The interior of the University of Le Havre library

The Vauban Basin and the ISEL building (right)

In 2011 there were approximately 12,000 students in all disciplines in Le Havre. Opened in 1986, the University of Le Havre is recent, medium-sized and well located: the largest campus is virtually in the centre of the city near railway and tram stations. The campus includes a University Library (2006), a gym, several dining halls with student housing, a structure incorporating a theatre, an orientation service, and student associations. In 2010–2011, 6,914 students were enrolled including 5,071 undergraduates, 1,651 Masters students, and 192 postgraduate students. The university also trains 317 engineering students including the Logistical Studies Higher Education Institute (ISEL). It offers 120 Diplomas of State prepared by the Faculty of Science and Technology, Faculty of International Affairs, and the Faculty of Arts and Humanities. Many courses are offered are related to the port operations, logistics, industry, and sustainable development. Twelve languages are taught and 17% of students are foreigners. The University of Le Havre is also a research centre with nine laboratories. It works in partnership with other higher education institutions (INSA Rouen, IEP, IUFM, and Normandy University). The University Institutes of Technology of Le Havre occupies two main sites: one in the upper town in the Caucriauville-Rouelles district which was opened in 1967 and another in the Eure district since 2011. The IUT has a total of 1,881 students divided into ten departments preparing for the DUT. There is also a branch of the teacher training institute of Rouen (IUFM) for two courses (CAPET of technology and CRPE school teacher).
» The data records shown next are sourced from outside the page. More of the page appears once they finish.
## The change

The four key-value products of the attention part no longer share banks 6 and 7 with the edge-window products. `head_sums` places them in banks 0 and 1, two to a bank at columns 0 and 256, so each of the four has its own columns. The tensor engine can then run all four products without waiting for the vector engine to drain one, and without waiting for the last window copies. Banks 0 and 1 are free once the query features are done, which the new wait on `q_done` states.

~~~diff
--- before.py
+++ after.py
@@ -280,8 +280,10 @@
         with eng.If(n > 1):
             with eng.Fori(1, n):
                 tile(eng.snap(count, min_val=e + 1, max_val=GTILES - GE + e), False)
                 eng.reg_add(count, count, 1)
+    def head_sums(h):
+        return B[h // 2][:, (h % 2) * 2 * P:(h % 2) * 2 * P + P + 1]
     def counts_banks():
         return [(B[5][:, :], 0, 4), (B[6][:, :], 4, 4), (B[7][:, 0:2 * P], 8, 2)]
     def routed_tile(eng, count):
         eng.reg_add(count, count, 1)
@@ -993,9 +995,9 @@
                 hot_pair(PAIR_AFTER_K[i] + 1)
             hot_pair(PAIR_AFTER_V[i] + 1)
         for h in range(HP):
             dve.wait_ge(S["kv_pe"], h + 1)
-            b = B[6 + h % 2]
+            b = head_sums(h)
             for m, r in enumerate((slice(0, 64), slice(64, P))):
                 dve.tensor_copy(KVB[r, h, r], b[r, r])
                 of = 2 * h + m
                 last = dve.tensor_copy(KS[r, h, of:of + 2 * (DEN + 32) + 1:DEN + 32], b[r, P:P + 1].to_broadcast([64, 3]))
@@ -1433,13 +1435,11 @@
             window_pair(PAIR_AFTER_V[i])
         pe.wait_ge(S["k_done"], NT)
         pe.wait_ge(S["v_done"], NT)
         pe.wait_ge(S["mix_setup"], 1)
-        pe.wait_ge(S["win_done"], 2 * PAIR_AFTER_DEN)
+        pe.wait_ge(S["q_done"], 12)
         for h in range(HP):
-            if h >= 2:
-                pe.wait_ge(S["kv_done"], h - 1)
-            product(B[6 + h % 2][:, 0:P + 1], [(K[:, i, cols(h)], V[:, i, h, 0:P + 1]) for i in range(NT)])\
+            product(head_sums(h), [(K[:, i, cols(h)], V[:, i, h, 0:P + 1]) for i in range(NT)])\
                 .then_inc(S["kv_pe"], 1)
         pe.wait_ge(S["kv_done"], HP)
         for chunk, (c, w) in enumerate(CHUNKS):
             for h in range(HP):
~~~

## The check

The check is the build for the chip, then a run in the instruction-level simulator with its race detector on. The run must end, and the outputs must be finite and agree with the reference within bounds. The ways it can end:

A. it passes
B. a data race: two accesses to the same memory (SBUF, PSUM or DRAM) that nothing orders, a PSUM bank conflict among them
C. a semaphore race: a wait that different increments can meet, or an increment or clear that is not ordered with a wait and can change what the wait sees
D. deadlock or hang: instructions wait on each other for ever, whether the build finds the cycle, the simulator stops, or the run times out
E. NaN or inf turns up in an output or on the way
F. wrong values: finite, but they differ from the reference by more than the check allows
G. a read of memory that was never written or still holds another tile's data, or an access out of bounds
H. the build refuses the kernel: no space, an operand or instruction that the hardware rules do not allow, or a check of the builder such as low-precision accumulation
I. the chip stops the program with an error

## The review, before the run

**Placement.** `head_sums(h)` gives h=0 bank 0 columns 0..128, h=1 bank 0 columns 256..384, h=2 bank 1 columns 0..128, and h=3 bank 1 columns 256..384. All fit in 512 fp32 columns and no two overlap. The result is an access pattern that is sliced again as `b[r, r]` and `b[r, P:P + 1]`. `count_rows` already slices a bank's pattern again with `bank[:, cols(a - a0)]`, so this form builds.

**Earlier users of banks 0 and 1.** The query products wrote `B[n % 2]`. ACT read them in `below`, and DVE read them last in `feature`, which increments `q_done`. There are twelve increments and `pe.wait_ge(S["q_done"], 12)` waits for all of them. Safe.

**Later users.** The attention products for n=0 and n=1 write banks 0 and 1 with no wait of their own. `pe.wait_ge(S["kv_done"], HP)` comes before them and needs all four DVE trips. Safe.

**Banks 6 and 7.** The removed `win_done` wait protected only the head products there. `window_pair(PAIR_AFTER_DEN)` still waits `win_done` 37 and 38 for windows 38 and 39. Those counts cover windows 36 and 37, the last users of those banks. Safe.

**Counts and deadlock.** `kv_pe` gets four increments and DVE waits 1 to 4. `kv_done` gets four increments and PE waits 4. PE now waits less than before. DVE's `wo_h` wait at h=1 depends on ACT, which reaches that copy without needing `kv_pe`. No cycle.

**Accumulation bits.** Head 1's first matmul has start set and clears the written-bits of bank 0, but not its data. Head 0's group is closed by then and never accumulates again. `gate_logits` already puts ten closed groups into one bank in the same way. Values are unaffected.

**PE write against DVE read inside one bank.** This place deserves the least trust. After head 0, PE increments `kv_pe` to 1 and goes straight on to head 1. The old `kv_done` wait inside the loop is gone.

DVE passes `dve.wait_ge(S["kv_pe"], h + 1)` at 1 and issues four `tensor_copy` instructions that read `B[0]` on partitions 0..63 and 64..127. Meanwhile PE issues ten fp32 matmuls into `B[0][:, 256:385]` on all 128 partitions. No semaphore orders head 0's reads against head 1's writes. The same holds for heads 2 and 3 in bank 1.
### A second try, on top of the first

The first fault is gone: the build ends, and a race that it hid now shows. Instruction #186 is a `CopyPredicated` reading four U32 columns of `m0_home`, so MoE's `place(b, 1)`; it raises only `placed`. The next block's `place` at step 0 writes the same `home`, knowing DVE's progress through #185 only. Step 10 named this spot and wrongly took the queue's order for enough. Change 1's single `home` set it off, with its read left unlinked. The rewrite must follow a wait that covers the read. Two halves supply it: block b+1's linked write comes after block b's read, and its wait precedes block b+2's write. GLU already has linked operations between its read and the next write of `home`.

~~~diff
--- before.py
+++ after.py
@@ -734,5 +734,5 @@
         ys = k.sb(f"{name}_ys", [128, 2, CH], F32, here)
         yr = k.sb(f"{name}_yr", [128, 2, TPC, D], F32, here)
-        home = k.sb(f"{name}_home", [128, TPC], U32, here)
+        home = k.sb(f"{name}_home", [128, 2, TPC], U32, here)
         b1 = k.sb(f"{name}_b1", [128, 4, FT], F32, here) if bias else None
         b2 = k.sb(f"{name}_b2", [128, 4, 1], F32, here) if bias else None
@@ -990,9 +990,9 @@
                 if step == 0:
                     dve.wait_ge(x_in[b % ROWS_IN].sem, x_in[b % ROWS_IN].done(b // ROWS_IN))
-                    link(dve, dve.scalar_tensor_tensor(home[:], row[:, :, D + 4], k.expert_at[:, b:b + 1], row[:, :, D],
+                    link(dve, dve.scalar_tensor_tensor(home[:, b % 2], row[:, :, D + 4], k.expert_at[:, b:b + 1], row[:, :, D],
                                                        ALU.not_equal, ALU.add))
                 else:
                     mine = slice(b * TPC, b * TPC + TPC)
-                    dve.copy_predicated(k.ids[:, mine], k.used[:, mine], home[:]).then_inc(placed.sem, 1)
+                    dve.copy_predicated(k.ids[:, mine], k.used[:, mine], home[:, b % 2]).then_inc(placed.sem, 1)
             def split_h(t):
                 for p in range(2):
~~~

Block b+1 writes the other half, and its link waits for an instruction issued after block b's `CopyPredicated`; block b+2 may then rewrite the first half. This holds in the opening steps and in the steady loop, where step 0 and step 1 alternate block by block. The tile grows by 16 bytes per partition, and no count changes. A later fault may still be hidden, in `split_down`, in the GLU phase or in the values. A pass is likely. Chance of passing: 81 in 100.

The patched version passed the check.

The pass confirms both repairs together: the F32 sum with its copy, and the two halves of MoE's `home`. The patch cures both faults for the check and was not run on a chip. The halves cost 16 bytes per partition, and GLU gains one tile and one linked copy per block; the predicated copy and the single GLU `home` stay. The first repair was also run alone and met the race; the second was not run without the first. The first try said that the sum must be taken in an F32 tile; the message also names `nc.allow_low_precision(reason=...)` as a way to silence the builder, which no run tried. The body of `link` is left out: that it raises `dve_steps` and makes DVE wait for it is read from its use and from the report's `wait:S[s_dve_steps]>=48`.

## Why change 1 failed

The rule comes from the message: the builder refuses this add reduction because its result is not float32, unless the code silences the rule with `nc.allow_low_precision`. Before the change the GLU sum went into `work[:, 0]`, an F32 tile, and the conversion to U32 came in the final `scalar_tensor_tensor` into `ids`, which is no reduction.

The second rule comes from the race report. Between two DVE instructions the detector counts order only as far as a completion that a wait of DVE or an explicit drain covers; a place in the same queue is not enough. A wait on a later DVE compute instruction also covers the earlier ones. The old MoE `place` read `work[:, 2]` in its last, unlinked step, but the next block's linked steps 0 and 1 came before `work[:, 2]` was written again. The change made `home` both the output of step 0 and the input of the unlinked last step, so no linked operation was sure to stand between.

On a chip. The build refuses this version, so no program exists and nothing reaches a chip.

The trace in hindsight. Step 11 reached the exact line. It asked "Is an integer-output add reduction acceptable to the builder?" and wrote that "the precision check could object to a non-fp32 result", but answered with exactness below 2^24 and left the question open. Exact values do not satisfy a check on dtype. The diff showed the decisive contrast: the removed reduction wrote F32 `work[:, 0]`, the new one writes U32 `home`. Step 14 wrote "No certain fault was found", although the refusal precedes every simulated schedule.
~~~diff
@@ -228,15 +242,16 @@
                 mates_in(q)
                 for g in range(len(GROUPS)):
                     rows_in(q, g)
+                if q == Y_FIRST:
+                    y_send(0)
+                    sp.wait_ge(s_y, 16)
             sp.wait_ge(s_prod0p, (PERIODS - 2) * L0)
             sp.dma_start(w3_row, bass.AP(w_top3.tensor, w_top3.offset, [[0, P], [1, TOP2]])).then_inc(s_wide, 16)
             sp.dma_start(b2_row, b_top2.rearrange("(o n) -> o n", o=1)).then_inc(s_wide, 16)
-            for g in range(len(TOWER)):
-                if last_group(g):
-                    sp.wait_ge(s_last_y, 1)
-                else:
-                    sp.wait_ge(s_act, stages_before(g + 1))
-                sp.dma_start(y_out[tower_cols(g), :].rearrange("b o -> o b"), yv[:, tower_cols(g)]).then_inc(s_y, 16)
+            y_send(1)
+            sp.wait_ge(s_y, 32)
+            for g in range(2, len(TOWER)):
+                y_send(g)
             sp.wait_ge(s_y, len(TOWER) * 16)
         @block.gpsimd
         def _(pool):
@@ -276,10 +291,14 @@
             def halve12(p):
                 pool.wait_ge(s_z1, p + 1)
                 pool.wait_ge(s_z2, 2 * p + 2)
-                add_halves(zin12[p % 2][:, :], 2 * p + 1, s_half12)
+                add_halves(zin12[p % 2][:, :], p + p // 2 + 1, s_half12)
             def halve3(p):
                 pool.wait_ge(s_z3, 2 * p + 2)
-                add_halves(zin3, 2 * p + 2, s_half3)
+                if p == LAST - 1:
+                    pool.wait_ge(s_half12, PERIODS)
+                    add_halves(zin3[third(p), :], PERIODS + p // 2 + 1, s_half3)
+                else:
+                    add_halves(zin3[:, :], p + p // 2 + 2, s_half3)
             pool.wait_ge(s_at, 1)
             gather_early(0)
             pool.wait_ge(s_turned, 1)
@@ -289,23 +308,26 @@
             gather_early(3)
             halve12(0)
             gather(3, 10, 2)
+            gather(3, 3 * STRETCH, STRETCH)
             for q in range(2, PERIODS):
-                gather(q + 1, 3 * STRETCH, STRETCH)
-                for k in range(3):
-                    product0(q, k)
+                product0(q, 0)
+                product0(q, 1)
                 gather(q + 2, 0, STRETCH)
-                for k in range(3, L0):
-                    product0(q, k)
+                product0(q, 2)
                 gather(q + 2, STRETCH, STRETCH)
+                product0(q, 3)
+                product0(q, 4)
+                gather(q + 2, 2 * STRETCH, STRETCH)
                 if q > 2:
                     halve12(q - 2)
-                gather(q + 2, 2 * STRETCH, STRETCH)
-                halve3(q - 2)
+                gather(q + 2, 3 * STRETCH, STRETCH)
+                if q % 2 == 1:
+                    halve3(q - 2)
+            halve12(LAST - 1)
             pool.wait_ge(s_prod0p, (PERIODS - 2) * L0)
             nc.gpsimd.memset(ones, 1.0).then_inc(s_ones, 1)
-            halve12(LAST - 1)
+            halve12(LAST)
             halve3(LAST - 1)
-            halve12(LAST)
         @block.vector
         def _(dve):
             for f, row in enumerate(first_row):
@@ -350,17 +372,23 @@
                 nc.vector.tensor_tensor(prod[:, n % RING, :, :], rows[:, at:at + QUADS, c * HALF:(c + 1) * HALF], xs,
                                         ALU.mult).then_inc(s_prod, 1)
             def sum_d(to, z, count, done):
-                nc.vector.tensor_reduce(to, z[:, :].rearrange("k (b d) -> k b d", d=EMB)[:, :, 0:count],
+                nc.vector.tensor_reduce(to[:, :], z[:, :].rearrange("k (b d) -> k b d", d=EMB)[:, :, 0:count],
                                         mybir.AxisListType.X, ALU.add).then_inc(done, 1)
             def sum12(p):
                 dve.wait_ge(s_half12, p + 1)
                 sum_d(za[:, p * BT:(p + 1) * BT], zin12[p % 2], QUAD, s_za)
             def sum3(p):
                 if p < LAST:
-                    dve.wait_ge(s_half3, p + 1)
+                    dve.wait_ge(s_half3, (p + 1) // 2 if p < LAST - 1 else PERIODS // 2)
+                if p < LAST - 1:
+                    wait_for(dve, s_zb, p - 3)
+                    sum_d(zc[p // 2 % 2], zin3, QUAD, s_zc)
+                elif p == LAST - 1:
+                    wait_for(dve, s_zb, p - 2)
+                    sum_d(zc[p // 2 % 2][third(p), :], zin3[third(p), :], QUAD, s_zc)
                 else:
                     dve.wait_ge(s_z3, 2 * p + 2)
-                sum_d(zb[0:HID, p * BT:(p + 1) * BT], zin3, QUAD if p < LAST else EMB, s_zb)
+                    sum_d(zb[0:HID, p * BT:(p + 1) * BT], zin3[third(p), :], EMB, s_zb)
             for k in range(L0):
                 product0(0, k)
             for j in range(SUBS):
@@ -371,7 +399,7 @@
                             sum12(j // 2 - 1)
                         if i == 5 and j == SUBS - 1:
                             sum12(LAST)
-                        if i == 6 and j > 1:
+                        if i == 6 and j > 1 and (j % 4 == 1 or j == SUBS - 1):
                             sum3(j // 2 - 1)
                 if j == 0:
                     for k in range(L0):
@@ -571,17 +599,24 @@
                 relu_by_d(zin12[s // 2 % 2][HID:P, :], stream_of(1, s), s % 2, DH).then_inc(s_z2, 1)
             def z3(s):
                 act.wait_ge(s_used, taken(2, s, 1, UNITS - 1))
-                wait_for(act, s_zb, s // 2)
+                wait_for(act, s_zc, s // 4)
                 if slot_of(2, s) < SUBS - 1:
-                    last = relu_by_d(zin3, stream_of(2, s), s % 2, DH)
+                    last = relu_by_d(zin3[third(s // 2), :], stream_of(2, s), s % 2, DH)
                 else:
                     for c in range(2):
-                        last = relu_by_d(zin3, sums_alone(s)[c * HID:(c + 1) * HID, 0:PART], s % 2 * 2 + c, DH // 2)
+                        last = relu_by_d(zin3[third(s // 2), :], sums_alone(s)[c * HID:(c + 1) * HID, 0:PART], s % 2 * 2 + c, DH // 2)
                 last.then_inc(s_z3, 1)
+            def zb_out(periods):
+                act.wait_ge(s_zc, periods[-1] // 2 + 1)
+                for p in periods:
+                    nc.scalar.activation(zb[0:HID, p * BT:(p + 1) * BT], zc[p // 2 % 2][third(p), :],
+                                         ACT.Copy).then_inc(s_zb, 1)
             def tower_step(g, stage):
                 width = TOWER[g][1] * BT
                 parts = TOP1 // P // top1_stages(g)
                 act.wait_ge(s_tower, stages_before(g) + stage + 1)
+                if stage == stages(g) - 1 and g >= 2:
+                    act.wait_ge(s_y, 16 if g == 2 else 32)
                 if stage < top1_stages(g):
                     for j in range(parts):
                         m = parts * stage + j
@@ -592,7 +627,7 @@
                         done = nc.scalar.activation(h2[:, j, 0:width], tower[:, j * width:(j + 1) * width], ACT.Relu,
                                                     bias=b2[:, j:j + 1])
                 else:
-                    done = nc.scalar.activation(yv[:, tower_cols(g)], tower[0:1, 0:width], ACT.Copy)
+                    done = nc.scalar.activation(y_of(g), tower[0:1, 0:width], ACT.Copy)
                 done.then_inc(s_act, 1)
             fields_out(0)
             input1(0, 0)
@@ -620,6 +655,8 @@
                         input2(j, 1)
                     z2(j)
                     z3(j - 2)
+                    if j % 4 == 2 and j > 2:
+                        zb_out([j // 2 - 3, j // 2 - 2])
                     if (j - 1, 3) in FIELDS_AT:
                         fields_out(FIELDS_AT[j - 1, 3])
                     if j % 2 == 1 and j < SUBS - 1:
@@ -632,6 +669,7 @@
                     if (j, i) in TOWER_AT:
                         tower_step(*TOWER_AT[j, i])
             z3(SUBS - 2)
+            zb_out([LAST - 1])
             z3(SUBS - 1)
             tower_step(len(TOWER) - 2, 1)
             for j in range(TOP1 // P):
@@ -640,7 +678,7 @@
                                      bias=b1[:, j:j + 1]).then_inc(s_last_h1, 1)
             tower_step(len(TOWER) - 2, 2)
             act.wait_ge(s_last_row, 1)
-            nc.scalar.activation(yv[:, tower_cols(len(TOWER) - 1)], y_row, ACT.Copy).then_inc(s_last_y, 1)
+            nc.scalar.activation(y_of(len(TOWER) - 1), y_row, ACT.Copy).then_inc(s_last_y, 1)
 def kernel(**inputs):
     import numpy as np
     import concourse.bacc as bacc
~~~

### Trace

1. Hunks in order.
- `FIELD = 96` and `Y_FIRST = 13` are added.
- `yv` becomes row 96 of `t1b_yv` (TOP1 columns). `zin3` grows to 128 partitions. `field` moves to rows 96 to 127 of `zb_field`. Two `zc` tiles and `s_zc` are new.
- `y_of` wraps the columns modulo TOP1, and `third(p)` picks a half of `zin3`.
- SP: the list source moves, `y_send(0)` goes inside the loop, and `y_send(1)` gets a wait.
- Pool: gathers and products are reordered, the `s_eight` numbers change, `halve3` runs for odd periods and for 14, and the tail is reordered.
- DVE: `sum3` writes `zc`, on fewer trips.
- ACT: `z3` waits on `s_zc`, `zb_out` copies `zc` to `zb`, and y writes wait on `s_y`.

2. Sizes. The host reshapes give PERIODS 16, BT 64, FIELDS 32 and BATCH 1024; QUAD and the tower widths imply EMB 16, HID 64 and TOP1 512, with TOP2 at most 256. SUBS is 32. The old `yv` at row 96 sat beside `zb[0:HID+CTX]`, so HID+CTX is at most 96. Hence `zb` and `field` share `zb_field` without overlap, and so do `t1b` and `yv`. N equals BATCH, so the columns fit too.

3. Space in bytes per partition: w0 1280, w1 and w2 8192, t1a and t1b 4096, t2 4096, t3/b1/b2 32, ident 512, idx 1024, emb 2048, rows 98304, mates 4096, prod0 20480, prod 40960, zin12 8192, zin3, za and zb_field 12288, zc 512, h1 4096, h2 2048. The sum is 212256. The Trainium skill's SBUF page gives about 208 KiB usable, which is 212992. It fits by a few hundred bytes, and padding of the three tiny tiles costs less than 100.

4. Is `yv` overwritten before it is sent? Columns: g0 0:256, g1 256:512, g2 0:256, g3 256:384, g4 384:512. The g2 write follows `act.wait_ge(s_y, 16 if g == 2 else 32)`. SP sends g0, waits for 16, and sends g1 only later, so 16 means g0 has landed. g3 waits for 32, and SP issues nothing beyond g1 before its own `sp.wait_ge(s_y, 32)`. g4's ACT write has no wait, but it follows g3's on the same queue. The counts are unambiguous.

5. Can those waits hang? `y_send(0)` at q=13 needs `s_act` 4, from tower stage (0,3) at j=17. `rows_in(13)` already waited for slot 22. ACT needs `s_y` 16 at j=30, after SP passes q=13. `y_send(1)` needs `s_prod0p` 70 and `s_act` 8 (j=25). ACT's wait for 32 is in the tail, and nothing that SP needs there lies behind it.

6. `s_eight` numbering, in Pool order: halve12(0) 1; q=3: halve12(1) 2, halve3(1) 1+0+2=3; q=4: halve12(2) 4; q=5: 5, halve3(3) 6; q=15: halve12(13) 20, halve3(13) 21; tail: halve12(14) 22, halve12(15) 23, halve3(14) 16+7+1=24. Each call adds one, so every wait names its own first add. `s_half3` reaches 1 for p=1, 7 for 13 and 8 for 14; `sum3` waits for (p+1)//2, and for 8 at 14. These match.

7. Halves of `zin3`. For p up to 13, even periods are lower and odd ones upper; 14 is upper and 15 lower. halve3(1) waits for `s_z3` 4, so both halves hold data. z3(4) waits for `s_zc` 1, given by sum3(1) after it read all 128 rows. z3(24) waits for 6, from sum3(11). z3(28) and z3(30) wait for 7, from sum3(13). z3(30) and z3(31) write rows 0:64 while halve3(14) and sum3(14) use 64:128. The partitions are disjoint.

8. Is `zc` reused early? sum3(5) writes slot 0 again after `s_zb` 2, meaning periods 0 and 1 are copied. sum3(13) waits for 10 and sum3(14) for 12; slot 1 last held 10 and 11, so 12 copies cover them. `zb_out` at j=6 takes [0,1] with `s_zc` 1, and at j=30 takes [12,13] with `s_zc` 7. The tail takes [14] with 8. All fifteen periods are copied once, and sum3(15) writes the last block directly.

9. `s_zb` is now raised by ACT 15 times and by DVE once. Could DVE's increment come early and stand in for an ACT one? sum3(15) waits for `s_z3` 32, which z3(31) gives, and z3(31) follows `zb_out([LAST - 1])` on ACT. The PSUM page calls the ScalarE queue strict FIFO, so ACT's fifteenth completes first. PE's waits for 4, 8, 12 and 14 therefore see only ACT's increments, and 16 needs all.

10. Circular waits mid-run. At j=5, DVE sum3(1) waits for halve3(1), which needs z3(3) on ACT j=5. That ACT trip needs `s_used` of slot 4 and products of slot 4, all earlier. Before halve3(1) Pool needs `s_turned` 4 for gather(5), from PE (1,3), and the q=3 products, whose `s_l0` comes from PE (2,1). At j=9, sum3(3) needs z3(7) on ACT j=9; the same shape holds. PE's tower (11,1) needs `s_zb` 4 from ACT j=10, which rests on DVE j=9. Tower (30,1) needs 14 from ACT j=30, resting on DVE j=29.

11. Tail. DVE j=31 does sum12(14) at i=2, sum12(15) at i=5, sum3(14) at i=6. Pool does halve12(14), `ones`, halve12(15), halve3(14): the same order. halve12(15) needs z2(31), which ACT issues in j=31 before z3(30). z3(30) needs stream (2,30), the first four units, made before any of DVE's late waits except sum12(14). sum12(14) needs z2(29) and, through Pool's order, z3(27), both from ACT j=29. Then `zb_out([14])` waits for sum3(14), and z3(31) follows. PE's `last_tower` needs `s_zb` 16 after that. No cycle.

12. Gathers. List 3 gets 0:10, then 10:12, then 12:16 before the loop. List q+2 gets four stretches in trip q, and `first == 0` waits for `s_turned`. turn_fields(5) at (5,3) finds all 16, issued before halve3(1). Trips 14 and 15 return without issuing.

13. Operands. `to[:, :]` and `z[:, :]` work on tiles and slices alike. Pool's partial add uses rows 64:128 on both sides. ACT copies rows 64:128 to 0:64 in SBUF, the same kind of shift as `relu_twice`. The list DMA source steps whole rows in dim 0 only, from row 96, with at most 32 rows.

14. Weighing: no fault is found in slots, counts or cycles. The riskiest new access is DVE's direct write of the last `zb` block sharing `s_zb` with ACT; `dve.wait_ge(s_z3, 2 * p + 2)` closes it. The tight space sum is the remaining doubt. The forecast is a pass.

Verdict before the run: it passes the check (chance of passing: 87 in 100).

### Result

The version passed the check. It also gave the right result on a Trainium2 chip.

In addition there is a large number of specialized higher education institutions covering a wide range of different areas. Founded in 1871, the École Supérieure de Commerce du Havre, one of the oldest in France, has merged with Sup Europe and l'IPER to create the Normandy Business School in 2006. This school had over 2,800 students on its five campuses (Le Havre, Caen, Deauville, Oxford and Paris) in 2015. Since the 2007 school year, the Institute of Political Studies of Paris (Sciences Po) opened a campus focused on studies of Europe and Asia in Le Havre. The National School of The Merchant Marine trains Officers of the First Class for the Merchant Marine: currently located at Sainte-Adresse, it will move to the Bassin Vauban in 2015 in a building that will house 1,000 students. The National Higher School of Petrol and Motors (ENSPM) is a school for specialist petroleum engineers, petrochemists, and engine makers. The ITIP (National Institute for International Transportation and Ports) prepares students for careers in the multimodal transport and port business. The (Institut national des sciences appliquées|National Institute of Applied Sciences of Rouen) (INSA) opened a branch in Le Havre in 2008 with a civil engineering and sustainable construction department. The SPI (Axis of Science for the Engineer) is expected to reopen in 2012 in a new building in the Eure district.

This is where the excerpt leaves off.